Hay una especie de banqueta vieja de patas oxidadas en una esquina de esta habitación. La acerco a la ventana, me siento y saco mi ordenador: Inicio, Mi música... y aparecen infinitas carpetas repletas de la misma emoción, de la misma inquietud. Comienzo a abrirlas una por una en busca de una canción, de un tema, de una pieza digna de este patio. Voy filtrando estilos hasta quedarme con el blues y el jazz.
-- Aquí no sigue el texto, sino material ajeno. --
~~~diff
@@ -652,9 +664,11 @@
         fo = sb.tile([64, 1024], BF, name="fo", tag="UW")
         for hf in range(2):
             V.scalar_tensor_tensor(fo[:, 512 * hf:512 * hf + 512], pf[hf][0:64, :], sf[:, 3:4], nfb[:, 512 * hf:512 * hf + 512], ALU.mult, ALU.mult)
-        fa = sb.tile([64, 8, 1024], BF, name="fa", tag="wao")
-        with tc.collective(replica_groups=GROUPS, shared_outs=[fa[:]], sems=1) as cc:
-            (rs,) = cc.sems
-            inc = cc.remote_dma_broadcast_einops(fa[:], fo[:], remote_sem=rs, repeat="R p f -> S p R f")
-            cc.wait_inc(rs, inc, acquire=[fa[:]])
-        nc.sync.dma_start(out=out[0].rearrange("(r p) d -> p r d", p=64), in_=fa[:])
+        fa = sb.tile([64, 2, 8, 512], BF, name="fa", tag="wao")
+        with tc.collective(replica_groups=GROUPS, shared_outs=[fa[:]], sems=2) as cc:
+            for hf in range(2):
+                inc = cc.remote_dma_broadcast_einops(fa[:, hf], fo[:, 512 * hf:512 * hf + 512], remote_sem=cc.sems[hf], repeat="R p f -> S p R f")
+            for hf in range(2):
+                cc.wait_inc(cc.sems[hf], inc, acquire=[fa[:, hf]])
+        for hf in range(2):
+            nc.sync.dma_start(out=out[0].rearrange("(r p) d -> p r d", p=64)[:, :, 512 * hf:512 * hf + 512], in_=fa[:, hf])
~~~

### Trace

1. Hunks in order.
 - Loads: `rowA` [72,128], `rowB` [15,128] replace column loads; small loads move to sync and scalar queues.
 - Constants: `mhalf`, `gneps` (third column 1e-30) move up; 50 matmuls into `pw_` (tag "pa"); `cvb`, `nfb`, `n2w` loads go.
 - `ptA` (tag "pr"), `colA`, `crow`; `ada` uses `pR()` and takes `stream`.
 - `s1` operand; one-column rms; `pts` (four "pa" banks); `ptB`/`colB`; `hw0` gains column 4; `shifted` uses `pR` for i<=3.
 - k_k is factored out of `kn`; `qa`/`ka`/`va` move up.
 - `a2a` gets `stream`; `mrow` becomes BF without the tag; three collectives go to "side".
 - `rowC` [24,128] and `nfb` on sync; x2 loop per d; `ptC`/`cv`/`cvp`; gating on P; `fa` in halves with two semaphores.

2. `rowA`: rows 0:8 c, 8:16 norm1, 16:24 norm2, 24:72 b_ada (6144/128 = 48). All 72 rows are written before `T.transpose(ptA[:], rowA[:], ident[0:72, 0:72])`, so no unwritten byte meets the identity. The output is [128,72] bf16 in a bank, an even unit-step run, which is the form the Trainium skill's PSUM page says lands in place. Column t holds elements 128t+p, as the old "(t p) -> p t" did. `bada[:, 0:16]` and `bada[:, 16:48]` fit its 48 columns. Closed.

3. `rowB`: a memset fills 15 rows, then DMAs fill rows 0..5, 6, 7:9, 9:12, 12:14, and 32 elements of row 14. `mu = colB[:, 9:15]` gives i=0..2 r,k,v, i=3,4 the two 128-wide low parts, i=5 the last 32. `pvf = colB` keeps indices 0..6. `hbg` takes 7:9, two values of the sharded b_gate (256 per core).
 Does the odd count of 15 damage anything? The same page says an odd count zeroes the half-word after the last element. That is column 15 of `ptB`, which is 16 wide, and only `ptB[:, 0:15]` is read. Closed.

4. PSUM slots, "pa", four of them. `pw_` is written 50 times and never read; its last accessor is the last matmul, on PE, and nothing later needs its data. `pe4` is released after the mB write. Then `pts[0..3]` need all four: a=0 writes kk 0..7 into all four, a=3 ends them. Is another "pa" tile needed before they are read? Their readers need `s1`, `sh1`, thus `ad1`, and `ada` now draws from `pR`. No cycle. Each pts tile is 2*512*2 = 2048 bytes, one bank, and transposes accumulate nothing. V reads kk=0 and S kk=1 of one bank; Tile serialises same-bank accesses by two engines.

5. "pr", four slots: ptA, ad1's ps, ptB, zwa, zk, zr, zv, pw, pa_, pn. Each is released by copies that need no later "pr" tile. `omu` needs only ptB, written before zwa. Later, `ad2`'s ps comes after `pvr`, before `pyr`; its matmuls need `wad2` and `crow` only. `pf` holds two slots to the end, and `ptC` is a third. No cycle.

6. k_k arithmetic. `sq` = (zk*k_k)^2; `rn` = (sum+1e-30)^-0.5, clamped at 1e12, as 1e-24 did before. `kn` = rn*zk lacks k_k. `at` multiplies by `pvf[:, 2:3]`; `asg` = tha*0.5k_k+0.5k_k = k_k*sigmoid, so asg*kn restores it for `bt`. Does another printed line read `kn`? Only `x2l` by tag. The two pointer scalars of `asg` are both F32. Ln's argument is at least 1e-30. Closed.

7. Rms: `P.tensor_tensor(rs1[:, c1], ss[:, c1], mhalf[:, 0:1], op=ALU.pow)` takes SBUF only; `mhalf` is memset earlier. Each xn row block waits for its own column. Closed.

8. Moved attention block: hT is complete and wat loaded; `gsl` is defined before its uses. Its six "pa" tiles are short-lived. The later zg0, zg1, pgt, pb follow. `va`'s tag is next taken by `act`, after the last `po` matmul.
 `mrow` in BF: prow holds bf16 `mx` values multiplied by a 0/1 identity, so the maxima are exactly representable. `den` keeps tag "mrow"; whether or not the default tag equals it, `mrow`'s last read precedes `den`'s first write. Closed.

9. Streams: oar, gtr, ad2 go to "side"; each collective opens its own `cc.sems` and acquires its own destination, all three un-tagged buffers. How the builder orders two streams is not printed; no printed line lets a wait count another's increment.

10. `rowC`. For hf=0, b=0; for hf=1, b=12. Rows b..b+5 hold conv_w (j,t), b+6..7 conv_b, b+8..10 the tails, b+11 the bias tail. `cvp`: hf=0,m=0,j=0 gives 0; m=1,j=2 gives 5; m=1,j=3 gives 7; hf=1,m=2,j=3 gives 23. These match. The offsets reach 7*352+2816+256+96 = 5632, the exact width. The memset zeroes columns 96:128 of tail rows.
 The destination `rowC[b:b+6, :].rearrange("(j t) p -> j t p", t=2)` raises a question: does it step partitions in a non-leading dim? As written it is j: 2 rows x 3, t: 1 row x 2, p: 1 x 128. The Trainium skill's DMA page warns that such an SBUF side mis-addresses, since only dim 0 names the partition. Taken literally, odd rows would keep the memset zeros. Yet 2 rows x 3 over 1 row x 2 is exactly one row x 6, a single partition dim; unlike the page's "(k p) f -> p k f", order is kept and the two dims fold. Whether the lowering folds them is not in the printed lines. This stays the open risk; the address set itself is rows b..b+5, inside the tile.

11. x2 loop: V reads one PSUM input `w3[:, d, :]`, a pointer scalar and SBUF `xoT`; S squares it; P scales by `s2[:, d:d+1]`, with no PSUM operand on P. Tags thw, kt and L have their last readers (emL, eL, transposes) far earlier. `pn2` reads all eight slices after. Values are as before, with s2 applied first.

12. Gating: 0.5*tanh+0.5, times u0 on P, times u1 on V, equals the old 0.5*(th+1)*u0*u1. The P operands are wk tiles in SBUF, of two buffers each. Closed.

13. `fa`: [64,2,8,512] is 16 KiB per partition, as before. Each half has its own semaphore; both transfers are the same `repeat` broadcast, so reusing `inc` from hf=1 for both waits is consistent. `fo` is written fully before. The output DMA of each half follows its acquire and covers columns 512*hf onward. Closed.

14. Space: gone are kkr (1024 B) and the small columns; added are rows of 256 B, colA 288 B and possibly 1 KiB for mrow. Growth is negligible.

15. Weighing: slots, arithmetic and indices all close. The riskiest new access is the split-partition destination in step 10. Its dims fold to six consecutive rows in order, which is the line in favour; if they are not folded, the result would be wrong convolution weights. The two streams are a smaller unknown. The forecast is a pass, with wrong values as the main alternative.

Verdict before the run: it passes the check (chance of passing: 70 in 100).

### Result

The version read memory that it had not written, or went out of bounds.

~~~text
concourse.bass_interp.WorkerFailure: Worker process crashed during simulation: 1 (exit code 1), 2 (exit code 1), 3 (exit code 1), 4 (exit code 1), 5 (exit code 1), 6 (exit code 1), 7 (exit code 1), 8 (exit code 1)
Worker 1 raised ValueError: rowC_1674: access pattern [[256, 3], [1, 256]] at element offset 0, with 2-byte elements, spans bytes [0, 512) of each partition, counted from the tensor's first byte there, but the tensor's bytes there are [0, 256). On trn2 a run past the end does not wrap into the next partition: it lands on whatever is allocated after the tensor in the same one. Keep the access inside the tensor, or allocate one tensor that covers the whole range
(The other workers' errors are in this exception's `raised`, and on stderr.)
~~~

De entre ellos no tardo en encontrar un tema que nunca me falla, Cristo Redentor de Donald Byrd. Coloco el ordenador en el alféizar, el cursor sobre el play y pulso el botón. Las voces de las negras que cantan comienzan a descender desde la ventana por el patio como la bruma de las montañas japonesas.
El hueco del patio comienza a llenarse como si se hubiera producido una fuga en su casco. El gigante vacío comienza a zozobrar y se hunde en la calurosa densidad de la trompeta, se mueve, se vuelve lento. La quietud que antes lo dominaba se va transformando en un movimiento que sólo se podría comparar al de un océano que se despereza. Las ventanas se asientan de nuevo en las fachadas y todo significa otra cosa ahora, algo más.
Una tras otra las notas de rocío van mojando las paredes, las cañerías, las baldosas del suelo. Doy crédito a lo que mis ojos no pueden ver: ese patio ha comenzado a respirar. Es como ver a un gran oso salir de su letargo. Su lomo se mueve hacia arriba y hacia abajo con un ritmo pesado y profundo. Por un momento pierdo la noción de la tozuda realidad y siento algo parecido al miedo, como si estuviera presenciando cómo un vaso se mueve solo, o a alguien levitando ante mis propios ojos. Algo extraño se cuela por la puerta de atrás, pero pronto se diluye en el blanco de las paredes.
La canción, que se arrastra por los salientes grumosos de los muros, y por las grietas, y por las tuberías, está a punto de expirar. Cuando la última nota suena, un pequeño eco queda suspendido como las motas de polvo que se ven al ser atravesadas por un rayo de luz. Y vuelve el silencio (…). Ha sido espectacular.